Furthermore, regarding EU trust, alternative home-team conceptualizations might be relevant. Although our conceptualization displayed a statistical significance, it has to be recognized that EU governance and politics are organized differently than those at local or national levels. Party preferences might impact EU trust differently; instead of depending on power gained within EU structures, it might be about their pro- or anti-European sentiment.Footnote 12 As shown previously, voters of the Eurosceptic parties tend to distrust the EU more than others (Hooghe and Marks 2007; Sánchez-Cuenca 2000; Rohrschneider 2002).

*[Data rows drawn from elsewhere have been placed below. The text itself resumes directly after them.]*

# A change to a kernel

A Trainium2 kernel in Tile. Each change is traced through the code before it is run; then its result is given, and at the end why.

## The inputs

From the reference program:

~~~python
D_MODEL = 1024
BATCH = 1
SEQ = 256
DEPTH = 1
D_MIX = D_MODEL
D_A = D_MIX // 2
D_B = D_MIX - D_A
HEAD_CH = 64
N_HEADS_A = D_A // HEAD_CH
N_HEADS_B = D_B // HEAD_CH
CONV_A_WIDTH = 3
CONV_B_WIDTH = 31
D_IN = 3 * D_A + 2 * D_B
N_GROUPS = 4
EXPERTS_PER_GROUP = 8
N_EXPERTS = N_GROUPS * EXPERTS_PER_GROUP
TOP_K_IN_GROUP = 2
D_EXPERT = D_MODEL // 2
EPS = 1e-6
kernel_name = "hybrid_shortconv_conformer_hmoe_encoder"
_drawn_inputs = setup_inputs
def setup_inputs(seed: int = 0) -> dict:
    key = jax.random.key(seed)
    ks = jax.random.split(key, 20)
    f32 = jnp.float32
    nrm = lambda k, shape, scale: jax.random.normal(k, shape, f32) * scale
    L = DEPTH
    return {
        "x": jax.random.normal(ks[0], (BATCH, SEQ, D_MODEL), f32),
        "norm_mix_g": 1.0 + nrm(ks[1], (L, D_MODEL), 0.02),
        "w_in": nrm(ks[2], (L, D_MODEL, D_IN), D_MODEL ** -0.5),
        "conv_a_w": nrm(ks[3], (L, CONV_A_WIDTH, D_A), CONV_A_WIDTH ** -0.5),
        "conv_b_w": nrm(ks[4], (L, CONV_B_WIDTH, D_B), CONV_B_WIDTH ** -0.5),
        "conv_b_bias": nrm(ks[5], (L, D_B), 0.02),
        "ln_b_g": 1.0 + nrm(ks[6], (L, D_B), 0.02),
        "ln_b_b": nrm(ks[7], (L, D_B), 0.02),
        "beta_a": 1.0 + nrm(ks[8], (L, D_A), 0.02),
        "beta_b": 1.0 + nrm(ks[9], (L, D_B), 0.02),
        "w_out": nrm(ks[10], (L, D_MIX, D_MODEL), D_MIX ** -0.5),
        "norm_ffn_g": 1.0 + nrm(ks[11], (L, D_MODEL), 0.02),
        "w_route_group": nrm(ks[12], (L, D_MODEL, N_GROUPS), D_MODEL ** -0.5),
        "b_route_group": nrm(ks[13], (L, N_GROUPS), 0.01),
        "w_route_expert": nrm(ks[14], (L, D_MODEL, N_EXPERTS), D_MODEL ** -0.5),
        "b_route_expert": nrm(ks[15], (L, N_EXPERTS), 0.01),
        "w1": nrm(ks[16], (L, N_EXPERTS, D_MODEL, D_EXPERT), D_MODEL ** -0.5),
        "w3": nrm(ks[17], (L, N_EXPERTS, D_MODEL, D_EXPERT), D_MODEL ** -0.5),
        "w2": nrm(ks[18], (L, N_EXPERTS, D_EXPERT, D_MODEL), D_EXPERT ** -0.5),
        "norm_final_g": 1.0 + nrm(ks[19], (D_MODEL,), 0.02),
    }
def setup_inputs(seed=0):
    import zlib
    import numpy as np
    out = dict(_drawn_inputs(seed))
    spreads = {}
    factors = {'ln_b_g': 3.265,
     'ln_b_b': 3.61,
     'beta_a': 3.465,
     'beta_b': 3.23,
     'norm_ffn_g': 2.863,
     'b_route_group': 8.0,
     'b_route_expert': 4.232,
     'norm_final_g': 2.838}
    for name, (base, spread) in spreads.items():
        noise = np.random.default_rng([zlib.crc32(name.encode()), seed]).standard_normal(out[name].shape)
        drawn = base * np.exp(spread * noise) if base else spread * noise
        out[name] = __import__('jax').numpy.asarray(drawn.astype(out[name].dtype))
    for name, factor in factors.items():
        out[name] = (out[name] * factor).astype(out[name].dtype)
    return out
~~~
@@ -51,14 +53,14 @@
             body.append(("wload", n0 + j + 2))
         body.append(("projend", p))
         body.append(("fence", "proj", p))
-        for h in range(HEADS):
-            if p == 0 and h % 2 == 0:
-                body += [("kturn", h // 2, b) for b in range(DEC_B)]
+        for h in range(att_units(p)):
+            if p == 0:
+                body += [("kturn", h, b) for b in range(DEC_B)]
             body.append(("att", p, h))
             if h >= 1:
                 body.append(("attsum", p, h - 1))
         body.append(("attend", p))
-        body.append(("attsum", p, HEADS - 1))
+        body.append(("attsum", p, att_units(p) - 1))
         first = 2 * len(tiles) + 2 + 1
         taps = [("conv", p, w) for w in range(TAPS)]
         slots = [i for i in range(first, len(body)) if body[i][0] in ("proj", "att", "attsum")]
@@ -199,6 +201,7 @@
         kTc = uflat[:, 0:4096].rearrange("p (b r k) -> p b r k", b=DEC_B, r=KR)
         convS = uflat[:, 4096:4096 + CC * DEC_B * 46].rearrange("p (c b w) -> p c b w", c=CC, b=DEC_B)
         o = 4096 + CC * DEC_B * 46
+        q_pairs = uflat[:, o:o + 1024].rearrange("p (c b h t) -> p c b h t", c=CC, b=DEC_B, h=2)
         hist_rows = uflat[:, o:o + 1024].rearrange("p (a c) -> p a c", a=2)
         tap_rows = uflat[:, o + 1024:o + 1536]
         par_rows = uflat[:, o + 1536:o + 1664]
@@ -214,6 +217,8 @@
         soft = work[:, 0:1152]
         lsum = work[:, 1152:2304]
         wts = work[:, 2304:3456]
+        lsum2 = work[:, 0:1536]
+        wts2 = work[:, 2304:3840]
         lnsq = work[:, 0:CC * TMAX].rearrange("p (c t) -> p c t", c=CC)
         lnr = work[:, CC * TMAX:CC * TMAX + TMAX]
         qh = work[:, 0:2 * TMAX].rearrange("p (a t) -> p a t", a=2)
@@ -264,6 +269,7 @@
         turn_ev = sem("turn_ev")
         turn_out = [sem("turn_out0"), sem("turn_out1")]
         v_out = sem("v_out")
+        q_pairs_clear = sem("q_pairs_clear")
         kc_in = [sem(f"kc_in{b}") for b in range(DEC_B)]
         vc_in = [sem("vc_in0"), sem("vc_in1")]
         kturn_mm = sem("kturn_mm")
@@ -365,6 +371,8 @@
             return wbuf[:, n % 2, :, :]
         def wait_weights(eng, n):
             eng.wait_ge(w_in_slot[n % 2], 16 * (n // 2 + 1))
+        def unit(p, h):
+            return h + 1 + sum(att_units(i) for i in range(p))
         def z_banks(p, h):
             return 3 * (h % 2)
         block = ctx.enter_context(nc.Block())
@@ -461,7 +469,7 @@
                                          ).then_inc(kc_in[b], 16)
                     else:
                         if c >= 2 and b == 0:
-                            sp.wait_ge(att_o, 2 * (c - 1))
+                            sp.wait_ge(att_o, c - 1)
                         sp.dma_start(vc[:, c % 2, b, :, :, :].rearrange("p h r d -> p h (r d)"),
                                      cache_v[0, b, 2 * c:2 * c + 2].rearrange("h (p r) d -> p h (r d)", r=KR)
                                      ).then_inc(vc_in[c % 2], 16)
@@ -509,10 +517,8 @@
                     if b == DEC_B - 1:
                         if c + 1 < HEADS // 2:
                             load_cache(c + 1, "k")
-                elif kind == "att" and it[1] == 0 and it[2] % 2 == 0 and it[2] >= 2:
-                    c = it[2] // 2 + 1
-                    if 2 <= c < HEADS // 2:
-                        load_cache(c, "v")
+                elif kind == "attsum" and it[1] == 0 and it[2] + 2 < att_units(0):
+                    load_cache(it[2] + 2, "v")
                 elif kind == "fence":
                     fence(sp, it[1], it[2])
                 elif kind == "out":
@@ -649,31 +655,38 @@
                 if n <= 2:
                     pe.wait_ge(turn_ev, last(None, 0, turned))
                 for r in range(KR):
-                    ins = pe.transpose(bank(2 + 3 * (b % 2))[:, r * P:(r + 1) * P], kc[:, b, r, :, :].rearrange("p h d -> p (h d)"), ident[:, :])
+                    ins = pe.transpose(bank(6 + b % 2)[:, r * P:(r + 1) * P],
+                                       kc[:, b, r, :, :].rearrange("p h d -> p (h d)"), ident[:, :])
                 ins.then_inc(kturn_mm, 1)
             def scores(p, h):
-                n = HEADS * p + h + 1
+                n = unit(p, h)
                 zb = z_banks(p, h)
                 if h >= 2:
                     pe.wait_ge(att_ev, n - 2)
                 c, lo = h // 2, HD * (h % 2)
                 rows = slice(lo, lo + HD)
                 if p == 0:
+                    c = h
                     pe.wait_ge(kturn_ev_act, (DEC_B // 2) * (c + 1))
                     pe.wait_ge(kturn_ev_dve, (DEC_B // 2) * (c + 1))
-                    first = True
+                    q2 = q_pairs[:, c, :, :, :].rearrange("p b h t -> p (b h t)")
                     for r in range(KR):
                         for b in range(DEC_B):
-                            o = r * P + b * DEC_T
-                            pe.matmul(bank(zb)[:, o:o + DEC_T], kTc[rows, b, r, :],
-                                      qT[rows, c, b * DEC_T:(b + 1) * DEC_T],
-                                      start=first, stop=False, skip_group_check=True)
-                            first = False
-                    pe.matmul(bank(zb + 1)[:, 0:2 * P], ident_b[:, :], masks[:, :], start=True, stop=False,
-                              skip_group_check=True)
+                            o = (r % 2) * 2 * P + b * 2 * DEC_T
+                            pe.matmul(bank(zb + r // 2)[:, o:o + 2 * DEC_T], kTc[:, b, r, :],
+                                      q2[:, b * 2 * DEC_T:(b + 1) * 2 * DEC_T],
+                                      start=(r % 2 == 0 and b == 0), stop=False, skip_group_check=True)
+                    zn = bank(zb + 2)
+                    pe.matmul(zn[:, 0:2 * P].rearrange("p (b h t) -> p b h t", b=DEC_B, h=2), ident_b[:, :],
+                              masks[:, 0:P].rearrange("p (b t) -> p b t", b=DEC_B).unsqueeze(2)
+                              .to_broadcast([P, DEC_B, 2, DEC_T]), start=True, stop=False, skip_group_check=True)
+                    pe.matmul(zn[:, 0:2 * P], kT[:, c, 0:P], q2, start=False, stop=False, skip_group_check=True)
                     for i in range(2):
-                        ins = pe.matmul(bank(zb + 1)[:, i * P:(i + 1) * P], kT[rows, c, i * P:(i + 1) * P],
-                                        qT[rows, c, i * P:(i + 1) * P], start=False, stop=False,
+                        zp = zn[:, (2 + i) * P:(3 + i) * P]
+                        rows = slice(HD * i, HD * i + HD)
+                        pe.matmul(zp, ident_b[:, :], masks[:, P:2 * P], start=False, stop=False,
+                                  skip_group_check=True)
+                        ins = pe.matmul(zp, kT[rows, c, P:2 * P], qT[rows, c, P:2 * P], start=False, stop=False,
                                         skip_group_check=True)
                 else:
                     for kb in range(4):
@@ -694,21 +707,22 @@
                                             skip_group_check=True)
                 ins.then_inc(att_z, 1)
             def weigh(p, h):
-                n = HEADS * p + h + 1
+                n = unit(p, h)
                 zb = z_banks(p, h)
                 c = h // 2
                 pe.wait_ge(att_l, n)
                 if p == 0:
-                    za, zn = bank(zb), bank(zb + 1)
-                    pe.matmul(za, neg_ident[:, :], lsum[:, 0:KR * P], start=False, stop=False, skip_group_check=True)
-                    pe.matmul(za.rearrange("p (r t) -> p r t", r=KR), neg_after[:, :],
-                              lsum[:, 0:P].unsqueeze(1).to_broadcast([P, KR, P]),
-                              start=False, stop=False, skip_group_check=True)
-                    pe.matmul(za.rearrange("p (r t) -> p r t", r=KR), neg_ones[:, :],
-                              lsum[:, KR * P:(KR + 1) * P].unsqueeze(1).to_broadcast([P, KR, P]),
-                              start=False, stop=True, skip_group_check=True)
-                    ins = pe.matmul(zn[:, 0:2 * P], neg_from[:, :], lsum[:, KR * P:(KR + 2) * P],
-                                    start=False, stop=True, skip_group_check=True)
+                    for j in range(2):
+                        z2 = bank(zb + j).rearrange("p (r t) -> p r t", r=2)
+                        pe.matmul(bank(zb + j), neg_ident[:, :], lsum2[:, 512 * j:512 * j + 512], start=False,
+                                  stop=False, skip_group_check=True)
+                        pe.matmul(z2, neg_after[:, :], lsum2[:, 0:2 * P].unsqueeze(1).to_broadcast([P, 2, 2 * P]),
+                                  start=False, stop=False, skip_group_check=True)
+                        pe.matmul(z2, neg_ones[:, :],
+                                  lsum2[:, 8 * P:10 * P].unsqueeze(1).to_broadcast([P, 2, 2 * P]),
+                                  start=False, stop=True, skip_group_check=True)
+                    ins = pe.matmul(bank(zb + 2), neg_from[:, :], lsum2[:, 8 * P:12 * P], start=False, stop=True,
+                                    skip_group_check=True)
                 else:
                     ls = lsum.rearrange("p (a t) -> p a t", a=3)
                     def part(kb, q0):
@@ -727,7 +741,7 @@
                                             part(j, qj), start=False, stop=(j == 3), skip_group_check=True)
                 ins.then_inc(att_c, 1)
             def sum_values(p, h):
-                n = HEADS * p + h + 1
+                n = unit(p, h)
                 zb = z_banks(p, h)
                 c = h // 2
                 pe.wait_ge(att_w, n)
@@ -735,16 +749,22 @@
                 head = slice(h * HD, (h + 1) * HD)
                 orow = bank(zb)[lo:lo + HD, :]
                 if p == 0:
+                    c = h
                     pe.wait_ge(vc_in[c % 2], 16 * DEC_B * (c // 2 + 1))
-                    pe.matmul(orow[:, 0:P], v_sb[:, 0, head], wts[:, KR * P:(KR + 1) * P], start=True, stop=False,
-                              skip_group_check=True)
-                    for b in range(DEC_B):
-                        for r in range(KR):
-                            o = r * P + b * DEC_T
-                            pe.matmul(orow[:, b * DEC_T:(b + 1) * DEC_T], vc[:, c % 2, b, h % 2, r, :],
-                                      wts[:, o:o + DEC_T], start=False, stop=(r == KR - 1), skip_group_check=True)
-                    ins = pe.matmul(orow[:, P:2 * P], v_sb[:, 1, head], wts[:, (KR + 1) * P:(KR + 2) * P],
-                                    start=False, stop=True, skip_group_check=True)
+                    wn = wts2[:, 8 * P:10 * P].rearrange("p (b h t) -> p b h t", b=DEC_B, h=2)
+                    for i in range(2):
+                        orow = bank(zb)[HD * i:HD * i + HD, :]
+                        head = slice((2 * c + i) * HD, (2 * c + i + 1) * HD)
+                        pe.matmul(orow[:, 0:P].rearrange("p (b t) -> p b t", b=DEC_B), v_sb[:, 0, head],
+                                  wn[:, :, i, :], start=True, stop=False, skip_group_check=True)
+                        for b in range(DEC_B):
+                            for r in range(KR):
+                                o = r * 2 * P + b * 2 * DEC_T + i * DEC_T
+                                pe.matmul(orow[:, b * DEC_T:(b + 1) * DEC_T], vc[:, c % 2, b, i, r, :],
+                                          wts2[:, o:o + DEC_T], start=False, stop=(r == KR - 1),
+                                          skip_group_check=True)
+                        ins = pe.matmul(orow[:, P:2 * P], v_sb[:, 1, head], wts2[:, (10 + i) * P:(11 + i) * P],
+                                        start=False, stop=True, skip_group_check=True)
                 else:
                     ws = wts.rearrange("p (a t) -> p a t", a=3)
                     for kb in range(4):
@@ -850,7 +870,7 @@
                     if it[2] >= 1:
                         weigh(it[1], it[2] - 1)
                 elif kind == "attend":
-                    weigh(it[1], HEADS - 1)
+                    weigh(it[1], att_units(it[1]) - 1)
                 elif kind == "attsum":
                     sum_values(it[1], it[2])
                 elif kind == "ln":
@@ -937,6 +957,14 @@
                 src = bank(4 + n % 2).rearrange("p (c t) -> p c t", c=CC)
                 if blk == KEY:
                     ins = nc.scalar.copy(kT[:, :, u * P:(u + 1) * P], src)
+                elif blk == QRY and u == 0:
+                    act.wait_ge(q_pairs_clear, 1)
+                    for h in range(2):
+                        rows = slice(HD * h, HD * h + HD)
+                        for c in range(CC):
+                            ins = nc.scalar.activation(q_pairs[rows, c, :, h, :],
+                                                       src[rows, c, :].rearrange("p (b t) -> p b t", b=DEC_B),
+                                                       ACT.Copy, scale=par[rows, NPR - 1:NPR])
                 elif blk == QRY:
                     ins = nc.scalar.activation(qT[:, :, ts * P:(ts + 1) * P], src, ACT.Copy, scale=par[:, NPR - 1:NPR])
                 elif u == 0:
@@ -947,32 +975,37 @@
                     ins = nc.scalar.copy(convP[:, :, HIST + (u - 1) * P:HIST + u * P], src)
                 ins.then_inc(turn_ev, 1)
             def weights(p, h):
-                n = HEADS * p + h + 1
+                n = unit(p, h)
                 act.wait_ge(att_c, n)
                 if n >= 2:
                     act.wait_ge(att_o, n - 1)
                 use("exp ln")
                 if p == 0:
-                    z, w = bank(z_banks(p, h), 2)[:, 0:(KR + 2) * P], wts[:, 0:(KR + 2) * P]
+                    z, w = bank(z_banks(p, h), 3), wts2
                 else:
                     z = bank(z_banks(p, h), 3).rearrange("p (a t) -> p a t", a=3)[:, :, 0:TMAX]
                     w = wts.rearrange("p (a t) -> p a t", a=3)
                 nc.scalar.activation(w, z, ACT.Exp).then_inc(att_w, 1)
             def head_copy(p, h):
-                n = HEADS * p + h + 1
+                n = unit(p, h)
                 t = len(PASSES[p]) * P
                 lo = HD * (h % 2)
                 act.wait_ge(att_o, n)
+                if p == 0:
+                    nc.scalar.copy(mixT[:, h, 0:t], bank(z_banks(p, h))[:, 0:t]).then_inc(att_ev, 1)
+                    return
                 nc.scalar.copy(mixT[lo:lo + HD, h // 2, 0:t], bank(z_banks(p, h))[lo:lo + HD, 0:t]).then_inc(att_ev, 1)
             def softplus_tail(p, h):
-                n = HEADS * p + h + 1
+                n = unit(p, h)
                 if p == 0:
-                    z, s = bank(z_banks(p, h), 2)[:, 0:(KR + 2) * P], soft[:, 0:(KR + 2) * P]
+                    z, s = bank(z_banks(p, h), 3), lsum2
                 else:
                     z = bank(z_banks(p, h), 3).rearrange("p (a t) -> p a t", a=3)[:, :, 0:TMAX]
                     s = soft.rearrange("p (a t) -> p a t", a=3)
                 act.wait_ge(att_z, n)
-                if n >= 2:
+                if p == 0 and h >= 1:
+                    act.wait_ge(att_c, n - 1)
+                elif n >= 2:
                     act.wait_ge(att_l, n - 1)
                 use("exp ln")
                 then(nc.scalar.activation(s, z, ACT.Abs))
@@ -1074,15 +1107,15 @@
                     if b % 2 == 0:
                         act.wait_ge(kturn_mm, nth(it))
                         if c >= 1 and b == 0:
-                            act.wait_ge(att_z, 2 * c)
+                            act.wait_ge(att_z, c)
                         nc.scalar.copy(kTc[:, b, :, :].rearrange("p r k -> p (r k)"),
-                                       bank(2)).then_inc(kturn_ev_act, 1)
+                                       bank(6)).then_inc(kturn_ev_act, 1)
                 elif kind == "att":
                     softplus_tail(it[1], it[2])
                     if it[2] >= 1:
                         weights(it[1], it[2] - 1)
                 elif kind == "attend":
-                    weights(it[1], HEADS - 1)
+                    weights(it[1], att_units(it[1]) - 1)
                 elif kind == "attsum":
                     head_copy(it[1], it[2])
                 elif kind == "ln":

Finally, although our theoretically driven causality assumptions between evaluations and trust are reflected in the survey construction,Footnote 13 it still remains relevant to ask: are performance evaluations fuelling trust-attitudes or are the perceptions of performance conditioned by one’s inherent propensity to be trustful? Despite the panel structure of the wider LISS panel, the DLES is essentially a cross-sectional survey with most variables measured at one moment in time. Hence, we must be careful with a causal interpretation of the findings. This chicken-and-egg problem is well-familiar for the political trust research (see, e.g. Mishler and Rose 2001; Newton et al. 2018; Zmerli and van der Meer 2017) and cannot possibly be once-and-for-all solved here with applied data and methods.Footnote 14 With due caution, however, our results not only confirm that political factors are closely related to political trust (Torcal and Montero 2006; van Elsas 2015; Mishler and Rose 2001; Newton 2006) but also demonstrate that patterns of association between these political factors and political trust are level-specific.